[19a] Neal gives the following curious extract from a letter from an English Jesuit to the Rector of the College at Brussels:—“I cannot choose but laugh to see how some of our own coat have accoutred themselves; and it is admirable how in speech and gesture they act the Puritans. The Cambridge scholars, to their woful experience, shall see we can act the Puritans a little better than they have done the Jesuits. They have abused our sacred patron in jest, but we will make them smart for it in earnest.”—Neal’s “Puritans,” vol. i., p. 515.

[20] The following circumstance was recently mentioned to the author by the Rev. Hugh Stowell:—A gentleman named Bridge settled at Salford with three daughters. He appeared to be an intelligent and active man, and being a decided Conservative, was, after a time, made Secretary to the Manchester Conservative Association. From that time there was reason to believe that the plans of the Association were betrayed, when one morning another gentleman named Bridge, also residing in Salford Crescent, whose Christian name commenced with the same initial as that of the other, received a letter from the College of Jesuits at Rome, giving him full directions as to the manner in which he should conduct the business of the Association. The Mr.
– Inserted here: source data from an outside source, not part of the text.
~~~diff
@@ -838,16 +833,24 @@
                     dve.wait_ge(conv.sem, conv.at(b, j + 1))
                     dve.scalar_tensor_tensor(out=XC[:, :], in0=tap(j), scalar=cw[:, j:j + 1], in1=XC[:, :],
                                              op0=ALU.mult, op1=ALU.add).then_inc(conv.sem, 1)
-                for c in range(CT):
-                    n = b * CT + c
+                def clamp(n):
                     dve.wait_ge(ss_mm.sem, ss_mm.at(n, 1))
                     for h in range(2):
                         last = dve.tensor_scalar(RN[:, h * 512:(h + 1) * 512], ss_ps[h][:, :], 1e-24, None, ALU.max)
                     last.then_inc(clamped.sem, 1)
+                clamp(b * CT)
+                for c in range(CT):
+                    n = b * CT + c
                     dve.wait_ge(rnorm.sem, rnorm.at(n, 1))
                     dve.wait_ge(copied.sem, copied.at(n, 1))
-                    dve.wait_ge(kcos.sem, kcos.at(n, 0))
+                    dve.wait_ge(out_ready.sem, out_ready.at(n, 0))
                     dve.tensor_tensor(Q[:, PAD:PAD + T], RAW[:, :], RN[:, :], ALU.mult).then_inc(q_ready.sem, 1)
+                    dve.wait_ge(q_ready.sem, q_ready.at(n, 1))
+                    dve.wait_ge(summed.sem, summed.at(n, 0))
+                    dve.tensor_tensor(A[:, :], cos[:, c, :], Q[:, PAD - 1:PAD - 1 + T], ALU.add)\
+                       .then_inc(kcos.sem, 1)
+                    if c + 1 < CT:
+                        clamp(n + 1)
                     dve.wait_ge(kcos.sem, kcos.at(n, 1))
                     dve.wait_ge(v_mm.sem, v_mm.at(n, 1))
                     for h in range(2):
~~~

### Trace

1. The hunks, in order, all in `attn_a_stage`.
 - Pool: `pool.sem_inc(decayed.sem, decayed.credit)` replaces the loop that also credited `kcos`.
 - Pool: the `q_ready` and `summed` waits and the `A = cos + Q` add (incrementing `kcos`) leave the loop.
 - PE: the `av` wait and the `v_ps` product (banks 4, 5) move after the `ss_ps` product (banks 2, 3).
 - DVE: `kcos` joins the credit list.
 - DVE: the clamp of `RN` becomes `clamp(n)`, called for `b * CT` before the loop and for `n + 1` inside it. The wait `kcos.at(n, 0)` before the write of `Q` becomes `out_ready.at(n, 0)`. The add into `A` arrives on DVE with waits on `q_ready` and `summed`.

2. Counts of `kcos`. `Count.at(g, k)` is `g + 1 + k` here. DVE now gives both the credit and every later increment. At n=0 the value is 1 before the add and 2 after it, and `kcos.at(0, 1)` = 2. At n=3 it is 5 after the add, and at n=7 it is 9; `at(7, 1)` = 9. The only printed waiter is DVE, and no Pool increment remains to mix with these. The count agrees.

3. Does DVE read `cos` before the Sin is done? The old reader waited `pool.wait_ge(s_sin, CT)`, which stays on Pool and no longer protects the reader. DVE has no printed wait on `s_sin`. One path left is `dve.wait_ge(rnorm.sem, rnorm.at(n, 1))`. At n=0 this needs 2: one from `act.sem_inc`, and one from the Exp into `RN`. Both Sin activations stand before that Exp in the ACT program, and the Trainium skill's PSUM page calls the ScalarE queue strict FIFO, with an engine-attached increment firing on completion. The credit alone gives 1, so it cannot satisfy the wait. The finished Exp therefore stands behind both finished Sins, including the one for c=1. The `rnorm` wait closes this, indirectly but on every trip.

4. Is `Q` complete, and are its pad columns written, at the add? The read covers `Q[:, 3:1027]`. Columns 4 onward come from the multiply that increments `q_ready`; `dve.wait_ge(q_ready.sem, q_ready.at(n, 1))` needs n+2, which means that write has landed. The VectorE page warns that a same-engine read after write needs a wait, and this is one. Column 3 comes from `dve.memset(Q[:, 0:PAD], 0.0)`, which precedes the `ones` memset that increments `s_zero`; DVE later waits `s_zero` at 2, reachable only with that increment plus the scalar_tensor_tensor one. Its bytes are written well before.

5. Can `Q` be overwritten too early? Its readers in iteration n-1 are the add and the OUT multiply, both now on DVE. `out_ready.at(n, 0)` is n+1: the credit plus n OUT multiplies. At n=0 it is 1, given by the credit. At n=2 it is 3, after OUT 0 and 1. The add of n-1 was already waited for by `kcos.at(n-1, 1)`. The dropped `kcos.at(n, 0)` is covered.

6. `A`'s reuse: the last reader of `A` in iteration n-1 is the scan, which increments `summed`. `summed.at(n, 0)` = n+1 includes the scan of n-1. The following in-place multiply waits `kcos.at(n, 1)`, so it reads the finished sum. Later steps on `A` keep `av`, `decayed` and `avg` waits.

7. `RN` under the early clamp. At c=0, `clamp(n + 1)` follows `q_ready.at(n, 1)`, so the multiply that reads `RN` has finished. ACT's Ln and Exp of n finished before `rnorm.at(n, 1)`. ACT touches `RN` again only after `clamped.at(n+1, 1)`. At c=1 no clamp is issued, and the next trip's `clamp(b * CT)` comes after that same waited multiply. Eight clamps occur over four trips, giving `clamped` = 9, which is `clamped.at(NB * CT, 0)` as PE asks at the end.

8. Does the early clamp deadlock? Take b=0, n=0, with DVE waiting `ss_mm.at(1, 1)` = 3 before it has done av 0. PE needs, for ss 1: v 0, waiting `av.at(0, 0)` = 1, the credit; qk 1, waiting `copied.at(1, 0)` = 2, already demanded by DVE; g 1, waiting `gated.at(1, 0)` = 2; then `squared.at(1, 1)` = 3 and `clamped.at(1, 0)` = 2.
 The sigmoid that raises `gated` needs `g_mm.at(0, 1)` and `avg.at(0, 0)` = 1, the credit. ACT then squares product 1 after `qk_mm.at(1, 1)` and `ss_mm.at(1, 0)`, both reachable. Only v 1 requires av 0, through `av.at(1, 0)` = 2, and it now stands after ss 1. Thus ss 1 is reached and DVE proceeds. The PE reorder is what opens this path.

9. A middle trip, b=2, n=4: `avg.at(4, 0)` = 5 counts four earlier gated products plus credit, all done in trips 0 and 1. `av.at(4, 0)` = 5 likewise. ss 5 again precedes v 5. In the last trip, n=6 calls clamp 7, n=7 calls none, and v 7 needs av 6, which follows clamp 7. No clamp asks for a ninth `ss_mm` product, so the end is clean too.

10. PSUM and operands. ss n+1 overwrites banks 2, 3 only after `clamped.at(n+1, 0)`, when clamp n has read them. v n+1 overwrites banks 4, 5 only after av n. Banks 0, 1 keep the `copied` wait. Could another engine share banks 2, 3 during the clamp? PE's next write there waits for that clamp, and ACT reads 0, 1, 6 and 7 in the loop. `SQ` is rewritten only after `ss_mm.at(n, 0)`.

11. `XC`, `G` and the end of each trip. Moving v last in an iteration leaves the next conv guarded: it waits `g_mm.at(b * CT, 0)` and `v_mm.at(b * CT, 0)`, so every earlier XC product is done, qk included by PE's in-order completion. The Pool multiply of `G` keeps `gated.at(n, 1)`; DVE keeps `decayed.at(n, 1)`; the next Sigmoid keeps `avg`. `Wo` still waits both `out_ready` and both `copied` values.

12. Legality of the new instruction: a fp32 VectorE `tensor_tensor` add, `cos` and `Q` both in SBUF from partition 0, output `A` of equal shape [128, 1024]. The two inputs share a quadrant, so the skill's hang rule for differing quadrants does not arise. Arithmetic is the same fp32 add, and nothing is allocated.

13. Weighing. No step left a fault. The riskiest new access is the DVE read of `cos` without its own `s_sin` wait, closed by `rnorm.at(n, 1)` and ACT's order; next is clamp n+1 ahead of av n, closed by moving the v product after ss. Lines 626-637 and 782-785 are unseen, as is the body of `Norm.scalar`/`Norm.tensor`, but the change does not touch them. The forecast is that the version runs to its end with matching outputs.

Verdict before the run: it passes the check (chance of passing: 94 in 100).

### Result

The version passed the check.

Bridge who received it forwarded it to his neighbour, and the Conservative Secretary disappeared from Salford Crescent that afternoon.

[24] “Pilgrimage to Rome,” chap. vii.

[25] Primum ac Generate Examen, chap. IV., §§ 9, 10,11, 12.

[26] Examen, chap. IV., § 30.

[27] Taylor’s Loyola.

[29] In the translation the word “white” is most ingeniously substituted for “black” in flat contradiction both to the sense and to the Latin. The sentiment as really expressed was probably considered too atrocious for the honesty of the English character.

[30] Pilgrimage to Rome.

[31] Part VI., cap. i., §. 1.

[32] The reader will see in a moment that the translation given above is not correct, according to the ordinary rules of the Latin language. The words “obligare ad aliquid” mean “to oblige a person to do a thing,” and so the author of the Constitutions has employed them in the 3d chap. and 5th sec. of the “Examen,” where the expression, “Obligare ad matrimonium,” is clearly “to oblige to marry.” The translation, therefore, which was given in the first edition, viz., “can lead to an obligation to sin mortal or venial,” is undoubtedly correct. But there are passages in the book, and in some other scholastic authors, in which the phrase, “obligatio ad peccatum,” is employed to convey the idea that the obligation is of such a character as to render disobedience a sin; and as it is possible that the phrase may be so employed in this passage, I have given the version which the friends of the Society desire. I cannot, however, think that the ordinary rules of scholarship are to be wholly set aside, or the real meaning of the words excluded altogether from the translation; and I am confirmed in this opinion by the reference to the decree in the index of a copy recently procured, which was published at Rome in the College of the Society, in the year A.D. 1615, and which may be supposed to convey the true meaning of the Constitution. In this index the passage is referred to in the following words: “Superiores possunt obligare ad peccatum in virtute obedientiæ, quando id multum conveniat.” The natural antecedent of the “id” is clearly “peccatum,” in which case the translation must be, “The Superiors may oblige to sin in virtue of obedience, when it (the sin) is particularly convenient.” If this be not the meaning, what occasion would there be for the “multum conveniat?” But, translated either way, the decree is so bad, that the question is scarcely worth discussion.